Entre el seminario y Kansas Street había un seto alto. Beverly miró a través de él y vio a su padre al otro lado de la calle, jadeante, con manchas de sudor oscureciéndole la camisa bajo los brazos. Miraba en derredor, con los brazos en jarras. El llavero chisporroteaba bajo el sol.
Beverly lo observó, también jadeante, con el corazón latiendo como el de un conejo en su garganta. Tenía mucha sed y la asqueaba el hedor que despedía. Si me dibujaran en un comic —pensó, distraída—, me rodearían de líneas onduladas.
El padre cruzó lentamente hacia el lado del seminario.
Beverly dejó de respirar.
Dios mío, por favor, no puedo seguir corriendo. Ayúdame, Dios mío. No dejes que me encuentre.
Al Marsh caminó lentamente por la acera; pasó frente al sitio donde su hija se había acurrucado, al otro lado del seto.
¡Dios bendito, no dejes que me huela!
Él no la olió, tal vez porque, después de su caída en el callejón y su travesía por debajo del camión de residuos, apestaba tanto como su hija.
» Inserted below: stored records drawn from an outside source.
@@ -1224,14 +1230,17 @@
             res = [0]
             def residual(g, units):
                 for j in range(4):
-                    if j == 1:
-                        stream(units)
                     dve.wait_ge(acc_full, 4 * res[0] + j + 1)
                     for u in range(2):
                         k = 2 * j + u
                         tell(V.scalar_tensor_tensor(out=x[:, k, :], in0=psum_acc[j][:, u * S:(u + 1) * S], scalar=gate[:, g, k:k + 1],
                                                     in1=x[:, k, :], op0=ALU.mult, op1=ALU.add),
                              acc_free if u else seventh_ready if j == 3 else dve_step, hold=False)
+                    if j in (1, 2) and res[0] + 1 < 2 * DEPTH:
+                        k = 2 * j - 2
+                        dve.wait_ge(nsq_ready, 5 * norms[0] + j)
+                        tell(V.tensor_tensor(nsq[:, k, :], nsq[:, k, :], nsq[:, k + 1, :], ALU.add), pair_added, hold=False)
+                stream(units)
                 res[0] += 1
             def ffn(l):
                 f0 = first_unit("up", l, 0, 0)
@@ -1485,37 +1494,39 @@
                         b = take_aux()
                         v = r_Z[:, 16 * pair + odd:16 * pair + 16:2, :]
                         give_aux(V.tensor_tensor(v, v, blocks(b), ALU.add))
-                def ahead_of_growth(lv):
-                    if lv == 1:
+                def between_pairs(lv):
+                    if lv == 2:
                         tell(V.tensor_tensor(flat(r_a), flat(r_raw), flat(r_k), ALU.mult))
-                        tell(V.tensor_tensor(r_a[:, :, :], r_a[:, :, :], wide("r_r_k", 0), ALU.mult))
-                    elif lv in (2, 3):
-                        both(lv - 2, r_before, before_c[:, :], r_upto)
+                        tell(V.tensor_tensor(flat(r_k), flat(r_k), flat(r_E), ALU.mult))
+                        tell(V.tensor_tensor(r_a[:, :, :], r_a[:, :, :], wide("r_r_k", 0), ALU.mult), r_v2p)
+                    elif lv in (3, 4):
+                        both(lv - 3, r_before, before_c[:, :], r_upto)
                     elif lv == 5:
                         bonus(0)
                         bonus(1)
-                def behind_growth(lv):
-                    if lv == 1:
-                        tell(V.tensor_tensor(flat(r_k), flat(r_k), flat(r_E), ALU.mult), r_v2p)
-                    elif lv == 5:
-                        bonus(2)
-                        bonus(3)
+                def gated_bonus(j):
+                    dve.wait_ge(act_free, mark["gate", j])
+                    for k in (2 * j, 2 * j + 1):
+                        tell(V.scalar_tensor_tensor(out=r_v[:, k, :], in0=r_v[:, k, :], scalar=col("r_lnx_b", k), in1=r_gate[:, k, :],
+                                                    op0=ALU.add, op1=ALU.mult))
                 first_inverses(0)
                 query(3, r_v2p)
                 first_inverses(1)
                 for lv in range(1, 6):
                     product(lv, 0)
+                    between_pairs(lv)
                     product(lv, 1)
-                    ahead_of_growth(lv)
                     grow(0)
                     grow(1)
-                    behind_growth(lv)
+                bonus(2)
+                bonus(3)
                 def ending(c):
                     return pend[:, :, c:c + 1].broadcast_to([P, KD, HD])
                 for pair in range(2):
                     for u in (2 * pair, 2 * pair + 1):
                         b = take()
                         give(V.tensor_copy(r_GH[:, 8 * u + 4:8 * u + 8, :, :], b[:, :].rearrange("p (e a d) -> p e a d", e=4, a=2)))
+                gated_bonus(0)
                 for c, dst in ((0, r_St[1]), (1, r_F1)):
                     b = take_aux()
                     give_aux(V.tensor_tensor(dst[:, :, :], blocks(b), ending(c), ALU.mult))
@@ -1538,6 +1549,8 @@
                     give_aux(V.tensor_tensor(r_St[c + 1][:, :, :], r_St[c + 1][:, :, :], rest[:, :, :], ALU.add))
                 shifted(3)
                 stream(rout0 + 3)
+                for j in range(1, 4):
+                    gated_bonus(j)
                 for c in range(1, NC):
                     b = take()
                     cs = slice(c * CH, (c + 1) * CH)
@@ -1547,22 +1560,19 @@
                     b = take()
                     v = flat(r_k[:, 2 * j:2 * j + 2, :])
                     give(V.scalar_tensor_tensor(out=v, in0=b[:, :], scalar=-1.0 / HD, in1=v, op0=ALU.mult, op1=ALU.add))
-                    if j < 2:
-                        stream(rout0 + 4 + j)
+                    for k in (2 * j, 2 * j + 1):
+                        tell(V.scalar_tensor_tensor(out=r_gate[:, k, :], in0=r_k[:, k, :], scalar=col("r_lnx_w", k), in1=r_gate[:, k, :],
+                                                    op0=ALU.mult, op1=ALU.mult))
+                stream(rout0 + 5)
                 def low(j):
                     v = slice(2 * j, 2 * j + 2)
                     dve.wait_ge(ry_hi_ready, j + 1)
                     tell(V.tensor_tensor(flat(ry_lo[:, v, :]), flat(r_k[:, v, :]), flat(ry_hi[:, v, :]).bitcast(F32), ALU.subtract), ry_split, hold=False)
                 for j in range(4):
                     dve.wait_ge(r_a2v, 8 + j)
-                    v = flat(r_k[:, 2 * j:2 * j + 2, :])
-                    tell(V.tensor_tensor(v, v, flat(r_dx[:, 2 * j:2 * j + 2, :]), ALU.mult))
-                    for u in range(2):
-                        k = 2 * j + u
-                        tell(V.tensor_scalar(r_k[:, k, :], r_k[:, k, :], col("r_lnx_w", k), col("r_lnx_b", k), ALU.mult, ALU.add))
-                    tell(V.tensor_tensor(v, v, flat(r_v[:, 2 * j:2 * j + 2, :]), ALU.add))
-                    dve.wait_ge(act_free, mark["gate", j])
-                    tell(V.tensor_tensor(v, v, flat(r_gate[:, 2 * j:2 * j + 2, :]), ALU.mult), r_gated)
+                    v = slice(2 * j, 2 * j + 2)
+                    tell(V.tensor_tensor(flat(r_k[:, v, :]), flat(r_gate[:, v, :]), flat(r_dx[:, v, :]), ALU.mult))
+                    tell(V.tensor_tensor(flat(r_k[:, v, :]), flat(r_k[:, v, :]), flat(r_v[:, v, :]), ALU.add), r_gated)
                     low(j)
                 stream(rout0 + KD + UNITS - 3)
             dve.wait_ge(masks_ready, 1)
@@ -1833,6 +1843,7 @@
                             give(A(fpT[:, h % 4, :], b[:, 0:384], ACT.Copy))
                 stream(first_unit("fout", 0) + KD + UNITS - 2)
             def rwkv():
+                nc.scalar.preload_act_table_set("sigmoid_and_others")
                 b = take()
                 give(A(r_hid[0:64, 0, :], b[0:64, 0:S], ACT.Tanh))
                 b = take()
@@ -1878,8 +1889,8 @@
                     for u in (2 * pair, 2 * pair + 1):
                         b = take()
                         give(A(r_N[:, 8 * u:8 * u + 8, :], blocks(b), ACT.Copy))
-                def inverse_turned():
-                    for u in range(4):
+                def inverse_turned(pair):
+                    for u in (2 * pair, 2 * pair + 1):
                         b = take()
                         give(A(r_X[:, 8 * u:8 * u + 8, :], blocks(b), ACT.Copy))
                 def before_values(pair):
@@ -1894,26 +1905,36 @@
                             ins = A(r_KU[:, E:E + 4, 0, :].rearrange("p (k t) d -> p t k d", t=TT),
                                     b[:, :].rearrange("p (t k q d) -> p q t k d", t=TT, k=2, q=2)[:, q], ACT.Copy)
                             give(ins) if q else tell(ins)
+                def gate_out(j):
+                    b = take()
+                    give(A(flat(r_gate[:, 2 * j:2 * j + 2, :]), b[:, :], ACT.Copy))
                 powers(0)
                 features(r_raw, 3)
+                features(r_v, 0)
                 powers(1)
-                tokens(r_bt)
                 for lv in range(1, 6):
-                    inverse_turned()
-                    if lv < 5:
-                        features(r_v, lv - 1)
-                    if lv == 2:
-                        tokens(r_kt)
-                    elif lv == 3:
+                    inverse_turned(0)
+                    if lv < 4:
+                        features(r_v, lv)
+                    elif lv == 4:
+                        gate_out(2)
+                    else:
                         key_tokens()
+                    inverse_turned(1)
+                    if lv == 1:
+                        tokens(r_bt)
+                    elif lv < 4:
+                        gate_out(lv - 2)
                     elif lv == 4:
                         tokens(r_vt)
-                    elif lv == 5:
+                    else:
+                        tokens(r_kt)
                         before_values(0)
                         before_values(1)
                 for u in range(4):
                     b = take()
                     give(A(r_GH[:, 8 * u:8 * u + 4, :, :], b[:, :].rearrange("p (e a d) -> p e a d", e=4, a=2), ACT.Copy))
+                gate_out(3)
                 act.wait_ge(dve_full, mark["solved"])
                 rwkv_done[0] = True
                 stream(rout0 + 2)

Siguió caminando. Ella le vio bajar otra vez por Up-Mile Hill hasta perderse de vista.
Entonces se levantó lentamente. Tenía la ropa cubierta de basura y la cara sucia; le dolía la espalda por la quemadura del tubo de escape. Esos detalles palidecían ante el confuso torbellino de sus pensamientos. Se sentía como si hubiera navegado hasta franquear el borde del mundo; ninguna de las normas de conducta habituales parecía tener aplicación. No se imaginaba volviendo a casa, pero tampoco se imaginaba no volviendo. Había desafiado a su padre, lo había desafiado…
Tuvo que apartar ese pensamiento porque la hacía sentir débil, temblorosa, enferma. Quería a su padre. ¿Acaso no lo ordenaba uno de los Diez Mandamientos? «Honrarás a tu padre y a tu madre, para que tus días sean largos sobre la tierra». Sí, pero él no era su padre, sino alguien muy diferente. Un impostor. Eso…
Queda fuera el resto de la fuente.